- What the task asks
Every line that contains the word "Vector" should be copied from the records below.

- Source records
■ ■ ■ ■ ■ ■ ■
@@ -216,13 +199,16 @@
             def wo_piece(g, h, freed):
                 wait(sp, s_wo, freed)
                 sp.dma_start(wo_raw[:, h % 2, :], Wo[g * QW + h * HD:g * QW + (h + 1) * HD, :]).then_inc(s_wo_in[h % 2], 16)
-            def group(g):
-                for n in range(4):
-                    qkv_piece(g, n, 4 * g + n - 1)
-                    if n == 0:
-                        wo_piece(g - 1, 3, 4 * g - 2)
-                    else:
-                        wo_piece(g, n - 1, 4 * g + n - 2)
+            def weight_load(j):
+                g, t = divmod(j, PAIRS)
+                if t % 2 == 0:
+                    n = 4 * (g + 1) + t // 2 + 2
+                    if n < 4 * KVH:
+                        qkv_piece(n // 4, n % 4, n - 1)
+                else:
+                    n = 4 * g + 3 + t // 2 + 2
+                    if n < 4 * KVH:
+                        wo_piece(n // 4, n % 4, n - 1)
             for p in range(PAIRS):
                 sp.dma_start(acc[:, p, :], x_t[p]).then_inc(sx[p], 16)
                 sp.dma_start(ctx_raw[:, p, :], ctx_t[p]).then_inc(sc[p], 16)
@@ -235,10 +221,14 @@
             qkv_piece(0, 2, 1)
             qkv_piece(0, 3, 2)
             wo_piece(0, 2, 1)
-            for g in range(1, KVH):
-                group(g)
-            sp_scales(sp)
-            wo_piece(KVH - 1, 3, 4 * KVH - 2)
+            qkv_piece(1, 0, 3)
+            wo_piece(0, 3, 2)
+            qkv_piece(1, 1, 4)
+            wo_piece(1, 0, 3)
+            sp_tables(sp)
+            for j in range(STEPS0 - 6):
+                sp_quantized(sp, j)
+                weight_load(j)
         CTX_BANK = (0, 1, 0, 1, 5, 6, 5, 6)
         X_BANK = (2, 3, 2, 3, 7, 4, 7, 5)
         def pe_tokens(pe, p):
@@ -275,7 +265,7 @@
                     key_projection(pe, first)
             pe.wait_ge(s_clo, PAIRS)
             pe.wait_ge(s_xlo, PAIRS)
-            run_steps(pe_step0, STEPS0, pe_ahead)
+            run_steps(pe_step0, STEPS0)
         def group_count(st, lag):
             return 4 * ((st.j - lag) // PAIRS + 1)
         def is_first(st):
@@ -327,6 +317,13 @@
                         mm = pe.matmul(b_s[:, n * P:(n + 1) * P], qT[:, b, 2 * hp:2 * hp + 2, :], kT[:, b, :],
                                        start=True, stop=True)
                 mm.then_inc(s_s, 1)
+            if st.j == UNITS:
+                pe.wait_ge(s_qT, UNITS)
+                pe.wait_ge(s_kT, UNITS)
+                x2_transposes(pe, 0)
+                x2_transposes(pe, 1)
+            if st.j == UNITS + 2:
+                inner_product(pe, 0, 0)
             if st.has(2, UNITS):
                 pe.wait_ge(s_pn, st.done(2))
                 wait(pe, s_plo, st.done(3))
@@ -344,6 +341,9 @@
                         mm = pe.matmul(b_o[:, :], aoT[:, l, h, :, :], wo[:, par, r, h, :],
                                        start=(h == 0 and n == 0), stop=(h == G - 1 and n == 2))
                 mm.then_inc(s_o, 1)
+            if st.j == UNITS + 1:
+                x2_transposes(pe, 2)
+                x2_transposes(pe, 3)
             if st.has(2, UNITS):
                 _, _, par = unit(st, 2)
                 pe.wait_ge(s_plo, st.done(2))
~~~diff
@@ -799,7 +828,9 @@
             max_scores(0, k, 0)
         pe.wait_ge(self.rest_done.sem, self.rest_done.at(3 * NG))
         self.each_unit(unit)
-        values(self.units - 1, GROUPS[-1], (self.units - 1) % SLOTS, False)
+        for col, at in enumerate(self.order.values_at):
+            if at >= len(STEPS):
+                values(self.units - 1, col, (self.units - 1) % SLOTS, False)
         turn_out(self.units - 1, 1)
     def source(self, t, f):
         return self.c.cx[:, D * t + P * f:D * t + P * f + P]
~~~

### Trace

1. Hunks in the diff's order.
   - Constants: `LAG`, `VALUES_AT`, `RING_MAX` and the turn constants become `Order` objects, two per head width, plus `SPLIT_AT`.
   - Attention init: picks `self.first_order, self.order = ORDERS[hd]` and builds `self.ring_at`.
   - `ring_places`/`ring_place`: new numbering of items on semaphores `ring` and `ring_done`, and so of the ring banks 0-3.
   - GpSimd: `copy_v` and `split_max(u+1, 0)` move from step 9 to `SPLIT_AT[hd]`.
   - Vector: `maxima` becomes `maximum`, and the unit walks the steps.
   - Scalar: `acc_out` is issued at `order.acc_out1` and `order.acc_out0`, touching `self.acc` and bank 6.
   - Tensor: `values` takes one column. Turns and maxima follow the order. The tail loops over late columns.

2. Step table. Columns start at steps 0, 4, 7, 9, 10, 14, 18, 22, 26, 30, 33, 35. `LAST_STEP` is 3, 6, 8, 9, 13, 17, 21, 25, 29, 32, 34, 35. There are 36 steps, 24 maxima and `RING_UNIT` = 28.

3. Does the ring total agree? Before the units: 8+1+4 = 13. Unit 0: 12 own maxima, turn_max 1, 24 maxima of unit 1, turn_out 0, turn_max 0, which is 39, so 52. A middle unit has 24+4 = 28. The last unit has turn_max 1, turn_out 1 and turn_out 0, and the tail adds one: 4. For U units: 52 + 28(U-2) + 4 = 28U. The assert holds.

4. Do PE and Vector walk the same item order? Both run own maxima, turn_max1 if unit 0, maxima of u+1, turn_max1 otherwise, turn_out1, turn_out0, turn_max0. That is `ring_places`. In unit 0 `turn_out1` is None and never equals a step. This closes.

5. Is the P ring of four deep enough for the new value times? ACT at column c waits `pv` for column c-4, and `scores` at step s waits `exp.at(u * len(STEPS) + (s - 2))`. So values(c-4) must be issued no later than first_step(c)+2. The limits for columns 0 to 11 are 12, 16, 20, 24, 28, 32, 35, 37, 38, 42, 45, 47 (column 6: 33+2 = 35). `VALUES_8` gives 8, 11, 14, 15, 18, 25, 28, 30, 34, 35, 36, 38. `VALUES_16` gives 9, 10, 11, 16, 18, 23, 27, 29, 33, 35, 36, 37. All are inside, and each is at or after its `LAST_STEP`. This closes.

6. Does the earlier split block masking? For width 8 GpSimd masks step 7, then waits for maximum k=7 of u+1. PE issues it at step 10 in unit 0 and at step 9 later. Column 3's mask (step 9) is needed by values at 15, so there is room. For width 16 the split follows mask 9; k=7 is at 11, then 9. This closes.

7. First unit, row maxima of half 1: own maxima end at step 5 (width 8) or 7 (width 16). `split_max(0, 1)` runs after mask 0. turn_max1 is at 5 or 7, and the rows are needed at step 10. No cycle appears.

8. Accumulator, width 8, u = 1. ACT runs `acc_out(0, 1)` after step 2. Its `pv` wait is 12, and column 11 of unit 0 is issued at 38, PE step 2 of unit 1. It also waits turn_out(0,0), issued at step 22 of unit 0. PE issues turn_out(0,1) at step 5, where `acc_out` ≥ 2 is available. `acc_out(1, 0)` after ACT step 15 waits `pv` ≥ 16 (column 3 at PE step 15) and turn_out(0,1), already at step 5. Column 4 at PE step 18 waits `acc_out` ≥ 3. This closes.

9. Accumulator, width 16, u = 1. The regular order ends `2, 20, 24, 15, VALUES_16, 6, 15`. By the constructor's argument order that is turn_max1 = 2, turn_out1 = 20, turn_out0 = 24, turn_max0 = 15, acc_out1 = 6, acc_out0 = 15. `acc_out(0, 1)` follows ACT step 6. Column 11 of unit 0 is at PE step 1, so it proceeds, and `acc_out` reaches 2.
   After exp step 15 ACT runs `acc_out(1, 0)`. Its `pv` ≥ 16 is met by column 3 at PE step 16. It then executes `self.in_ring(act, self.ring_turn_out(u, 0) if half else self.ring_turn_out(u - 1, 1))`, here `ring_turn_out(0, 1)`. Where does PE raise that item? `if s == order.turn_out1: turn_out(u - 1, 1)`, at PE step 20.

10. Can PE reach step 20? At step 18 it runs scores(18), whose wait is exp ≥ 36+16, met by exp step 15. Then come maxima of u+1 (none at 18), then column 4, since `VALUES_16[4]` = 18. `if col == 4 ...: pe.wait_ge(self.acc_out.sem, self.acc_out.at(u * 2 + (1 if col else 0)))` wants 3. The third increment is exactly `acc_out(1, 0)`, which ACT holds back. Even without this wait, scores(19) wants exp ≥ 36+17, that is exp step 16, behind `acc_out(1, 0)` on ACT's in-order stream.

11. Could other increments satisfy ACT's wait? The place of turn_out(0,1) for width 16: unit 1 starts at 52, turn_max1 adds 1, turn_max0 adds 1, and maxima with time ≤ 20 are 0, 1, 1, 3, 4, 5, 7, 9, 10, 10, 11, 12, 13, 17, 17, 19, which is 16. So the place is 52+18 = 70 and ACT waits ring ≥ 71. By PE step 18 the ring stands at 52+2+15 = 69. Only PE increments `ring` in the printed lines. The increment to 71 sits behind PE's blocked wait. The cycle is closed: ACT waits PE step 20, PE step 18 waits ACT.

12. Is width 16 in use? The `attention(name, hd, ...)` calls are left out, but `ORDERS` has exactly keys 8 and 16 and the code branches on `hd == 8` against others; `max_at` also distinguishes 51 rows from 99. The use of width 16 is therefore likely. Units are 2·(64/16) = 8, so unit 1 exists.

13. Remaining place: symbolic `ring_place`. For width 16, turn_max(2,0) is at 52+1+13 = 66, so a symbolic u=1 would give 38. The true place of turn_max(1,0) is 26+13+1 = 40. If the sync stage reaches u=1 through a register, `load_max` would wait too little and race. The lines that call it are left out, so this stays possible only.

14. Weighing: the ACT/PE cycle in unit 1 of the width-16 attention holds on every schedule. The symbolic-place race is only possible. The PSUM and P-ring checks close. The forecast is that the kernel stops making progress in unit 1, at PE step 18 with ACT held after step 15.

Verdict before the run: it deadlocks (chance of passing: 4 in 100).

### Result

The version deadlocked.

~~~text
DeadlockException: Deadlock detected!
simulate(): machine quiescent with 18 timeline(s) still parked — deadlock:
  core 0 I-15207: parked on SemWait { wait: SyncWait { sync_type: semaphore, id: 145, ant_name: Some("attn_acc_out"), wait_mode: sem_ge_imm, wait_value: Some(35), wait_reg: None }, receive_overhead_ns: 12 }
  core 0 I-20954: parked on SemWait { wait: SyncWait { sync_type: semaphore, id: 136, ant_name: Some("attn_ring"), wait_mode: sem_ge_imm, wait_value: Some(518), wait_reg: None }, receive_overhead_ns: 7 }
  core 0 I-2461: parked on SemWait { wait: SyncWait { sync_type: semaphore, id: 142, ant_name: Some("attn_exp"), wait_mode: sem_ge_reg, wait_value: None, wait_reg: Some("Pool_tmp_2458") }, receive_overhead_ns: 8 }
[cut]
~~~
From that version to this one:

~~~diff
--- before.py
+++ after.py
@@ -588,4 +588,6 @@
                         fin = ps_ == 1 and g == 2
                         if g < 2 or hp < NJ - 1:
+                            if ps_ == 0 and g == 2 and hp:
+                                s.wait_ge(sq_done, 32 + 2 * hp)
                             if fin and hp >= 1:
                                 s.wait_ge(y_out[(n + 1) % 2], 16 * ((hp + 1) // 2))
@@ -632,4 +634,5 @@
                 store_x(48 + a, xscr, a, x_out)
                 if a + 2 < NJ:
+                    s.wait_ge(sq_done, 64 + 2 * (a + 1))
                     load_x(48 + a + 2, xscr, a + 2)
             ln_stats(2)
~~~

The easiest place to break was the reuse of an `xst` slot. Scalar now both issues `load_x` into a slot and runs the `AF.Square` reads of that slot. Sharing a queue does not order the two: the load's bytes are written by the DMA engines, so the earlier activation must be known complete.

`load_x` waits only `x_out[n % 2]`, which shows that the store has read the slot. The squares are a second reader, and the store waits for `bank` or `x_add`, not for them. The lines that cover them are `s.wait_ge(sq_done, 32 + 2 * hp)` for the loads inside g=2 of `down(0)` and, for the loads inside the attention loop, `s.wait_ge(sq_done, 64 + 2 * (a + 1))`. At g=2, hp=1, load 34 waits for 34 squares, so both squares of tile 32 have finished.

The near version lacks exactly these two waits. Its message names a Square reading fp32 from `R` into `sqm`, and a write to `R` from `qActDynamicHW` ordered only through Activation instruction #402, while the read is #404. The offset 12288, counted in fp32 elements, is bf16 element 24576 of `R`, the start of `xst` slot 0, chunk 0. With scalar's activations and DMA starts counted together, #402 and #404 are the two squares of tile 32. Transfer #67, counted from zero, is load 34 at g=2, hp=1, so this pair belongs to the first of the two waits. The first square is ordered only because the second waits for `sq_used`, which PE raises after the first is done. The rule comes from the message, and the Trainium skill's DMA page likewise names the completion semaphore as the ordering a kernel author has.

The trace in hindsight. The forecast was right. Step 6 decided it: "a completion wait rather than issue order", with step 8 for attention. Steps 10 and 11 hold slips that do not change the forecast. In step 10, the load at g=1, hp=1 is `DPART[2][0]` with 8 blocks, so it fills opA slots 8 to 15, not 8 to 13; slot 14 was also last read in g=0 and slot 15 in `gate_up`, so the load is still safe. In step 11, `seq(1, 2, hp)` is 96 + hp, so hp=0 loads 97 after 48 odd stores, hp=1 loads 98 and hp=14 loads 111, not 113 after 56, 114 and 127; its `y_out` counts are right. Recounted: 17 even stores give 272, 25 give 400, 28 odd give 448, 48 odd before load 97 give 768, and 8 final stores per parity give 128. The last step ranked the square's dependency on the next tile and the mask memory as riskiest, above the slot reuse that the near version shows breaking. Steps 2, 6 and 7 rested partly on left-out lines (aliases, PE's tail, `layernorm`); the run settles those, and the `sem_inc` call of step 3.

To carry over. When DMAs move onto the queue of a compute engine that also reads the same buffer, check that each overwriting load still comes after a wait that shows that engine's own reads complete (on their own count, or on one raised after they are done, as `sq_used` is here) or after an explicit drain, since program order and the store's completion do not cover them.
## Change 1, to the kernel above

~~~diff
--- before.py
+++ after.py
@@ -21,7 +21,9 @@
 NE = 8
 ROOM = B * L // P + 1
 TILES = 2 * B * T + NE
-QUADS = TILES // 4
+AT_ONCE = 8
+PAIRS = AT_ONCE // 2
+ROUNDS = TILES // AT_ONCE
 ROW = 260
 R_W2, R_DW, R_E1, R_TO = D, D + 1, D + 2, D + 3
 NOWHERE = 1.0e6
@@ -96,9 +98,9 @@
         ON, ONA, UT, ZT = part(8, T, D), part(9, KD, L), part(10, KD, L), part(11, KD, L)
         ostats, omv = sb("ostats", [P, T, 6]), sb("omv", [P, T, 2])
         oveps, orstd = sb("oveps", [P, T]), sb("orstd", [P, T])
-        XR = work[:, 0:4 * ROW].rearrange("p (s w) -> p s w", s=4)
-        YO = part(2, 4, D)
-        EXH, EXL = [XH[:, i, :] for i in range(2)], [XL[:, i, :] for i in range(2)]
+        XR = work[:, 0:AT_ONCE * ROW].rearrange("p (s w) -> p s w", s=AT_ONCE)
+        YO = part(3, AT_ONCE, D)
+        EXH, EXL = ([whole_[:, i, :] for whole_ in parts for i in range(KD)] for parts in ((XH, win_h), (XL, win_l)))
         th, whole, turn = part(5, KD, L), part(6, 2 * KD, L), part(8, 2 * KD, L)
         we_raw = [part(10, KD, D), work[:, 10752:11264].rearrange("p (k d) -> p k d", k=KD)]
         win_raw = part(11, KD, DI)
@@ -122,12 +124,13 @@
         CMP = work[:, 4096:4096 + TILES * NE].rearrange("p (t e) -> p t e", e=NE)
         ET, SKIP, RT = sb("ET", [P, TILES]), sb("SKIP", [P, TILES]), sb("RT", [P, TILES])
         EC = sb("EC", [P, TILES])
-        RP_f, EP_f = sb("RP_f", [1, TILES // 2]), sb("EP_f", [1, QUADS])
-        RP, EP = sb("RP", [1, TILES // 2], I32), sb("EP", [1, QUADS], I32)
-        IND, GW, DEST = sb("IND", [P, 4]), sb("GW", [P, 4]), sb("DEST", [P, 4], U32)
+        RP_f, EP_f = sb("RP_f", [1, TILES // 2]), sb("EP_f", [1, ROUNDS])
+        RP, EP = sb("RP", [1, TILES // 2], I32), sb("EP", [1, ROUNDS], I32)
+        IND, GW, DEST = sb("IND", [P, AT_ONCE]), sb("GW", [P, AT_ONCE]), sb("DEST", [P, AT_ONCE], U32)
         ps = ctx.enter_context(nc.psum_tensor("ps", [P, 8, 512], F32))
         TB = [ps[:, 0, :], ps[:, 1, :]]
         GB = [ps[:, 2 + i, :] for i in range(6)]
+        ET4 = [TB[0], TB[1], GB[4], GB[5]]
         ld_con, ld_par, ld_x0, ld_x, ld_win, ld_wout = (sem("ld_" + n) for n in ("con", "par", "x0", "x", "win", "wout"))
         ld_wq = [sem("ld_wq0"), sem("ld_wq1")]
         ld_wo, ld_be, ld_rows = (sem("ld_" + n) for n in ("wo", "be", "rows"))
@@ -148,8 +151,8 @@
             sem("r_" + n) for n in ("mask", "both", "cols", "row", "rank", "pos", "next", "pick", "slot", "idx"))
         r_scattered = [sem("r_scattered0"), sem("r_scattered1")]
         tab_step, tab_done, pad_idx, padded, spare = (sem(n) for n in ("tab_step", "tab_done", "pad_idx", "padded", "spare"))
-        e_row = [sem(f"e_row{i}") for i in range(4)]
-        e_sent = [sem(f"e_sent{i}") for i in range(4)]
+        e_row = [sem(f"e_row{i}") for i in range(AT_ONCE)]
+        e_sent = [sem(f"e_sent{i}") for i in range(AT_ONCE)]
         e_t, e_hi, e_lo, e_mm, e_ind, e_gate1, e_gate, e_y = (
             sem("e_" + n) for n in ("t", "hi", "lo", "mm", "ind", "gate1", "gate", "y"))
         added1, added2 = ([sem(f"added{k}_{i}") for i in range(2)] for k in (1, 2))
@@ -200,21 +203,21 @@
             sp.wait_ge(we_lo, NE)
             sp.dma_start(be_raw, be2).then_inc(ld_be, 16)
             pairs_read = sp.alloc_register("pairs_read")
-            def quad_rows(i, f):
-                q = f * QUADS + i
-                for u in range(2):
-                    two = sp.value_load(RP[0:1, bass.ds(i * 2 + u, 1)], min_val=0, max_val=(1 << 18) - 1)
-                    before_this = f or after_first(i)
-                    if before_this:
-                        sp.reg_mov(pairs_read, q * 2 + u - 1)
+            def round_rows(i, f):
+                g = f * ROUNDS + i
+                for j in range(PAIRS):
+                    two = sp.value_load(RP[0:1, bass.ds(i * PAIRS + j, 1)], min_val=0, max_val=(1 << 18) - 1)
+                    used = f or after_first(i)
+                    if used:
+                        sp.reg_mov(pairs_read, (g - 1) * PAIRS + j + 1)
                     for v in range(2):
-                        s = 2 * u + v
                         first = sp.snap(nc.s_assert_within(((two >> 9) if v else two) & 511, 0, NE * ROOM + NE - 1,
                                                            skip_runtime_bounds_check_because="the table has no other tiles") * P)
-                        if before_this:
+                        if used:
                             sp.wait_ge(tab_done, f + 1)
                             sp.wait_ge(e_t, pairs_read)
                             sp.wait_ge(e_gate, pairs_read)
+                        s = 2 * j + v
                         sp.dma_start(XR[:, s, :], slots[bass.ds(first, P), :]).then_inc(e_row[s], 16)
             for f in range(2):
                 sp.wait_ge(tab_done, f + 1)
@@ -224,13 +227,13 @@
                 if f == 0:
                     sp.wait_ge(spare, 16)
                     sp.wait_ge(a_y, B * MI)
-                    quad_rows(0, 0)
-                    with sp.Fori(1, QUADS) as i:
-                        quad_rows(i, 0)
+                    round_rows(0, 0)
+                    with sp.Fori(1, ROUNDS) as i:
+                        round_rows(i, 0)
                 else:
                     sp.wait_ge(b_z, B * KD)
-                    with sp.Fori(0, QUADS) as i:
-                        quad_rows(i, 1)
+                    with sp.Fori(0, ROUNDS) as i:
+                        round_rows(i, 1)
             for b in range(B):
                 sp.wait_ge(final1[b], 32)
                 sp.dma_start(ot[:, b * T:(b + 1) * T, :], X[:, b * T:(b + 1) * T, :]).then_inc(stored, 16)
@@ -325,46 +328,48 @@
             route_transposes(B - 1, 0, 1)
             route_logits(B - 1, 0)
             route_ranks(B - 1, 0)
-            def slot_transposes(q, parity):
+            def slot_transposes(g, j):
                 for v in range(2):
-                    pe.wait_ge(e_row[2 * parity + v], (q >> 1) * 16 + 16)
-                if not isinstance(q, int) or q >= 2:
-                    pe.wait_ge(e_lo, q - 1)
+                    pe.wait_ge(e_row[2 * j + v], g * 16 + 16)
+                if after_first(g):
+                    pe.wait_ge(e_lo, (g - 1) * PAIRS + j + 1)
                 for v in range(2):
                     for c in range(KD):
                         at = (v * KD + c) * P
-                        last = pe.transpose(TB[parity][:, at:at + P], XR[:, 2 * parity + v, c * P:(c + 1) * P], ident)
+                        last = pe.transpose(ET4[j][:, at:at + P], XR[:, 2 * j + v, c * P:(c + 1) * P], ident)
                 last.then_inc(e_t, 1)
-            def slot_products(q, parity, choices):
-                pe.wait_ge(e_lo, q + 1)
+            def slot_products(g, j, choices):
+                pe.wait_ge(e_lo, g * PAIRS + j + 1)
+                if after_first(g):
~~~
■ ■ ■ ■ ■ ■ ■
- Reply to the task
   - Vector: `maxima` becomes `maximum`, and the unit walks the steps.
4. Do PE and Vector walk the same item order? Both run own maxima, turn_max1 if unit 0, maxima of u+1, turn_max1 otherwise, turn_out1, turn_out0, turn_max0. That is `ring_places`. In unit 0 `turn_out1` is None and never equals a step. This closes.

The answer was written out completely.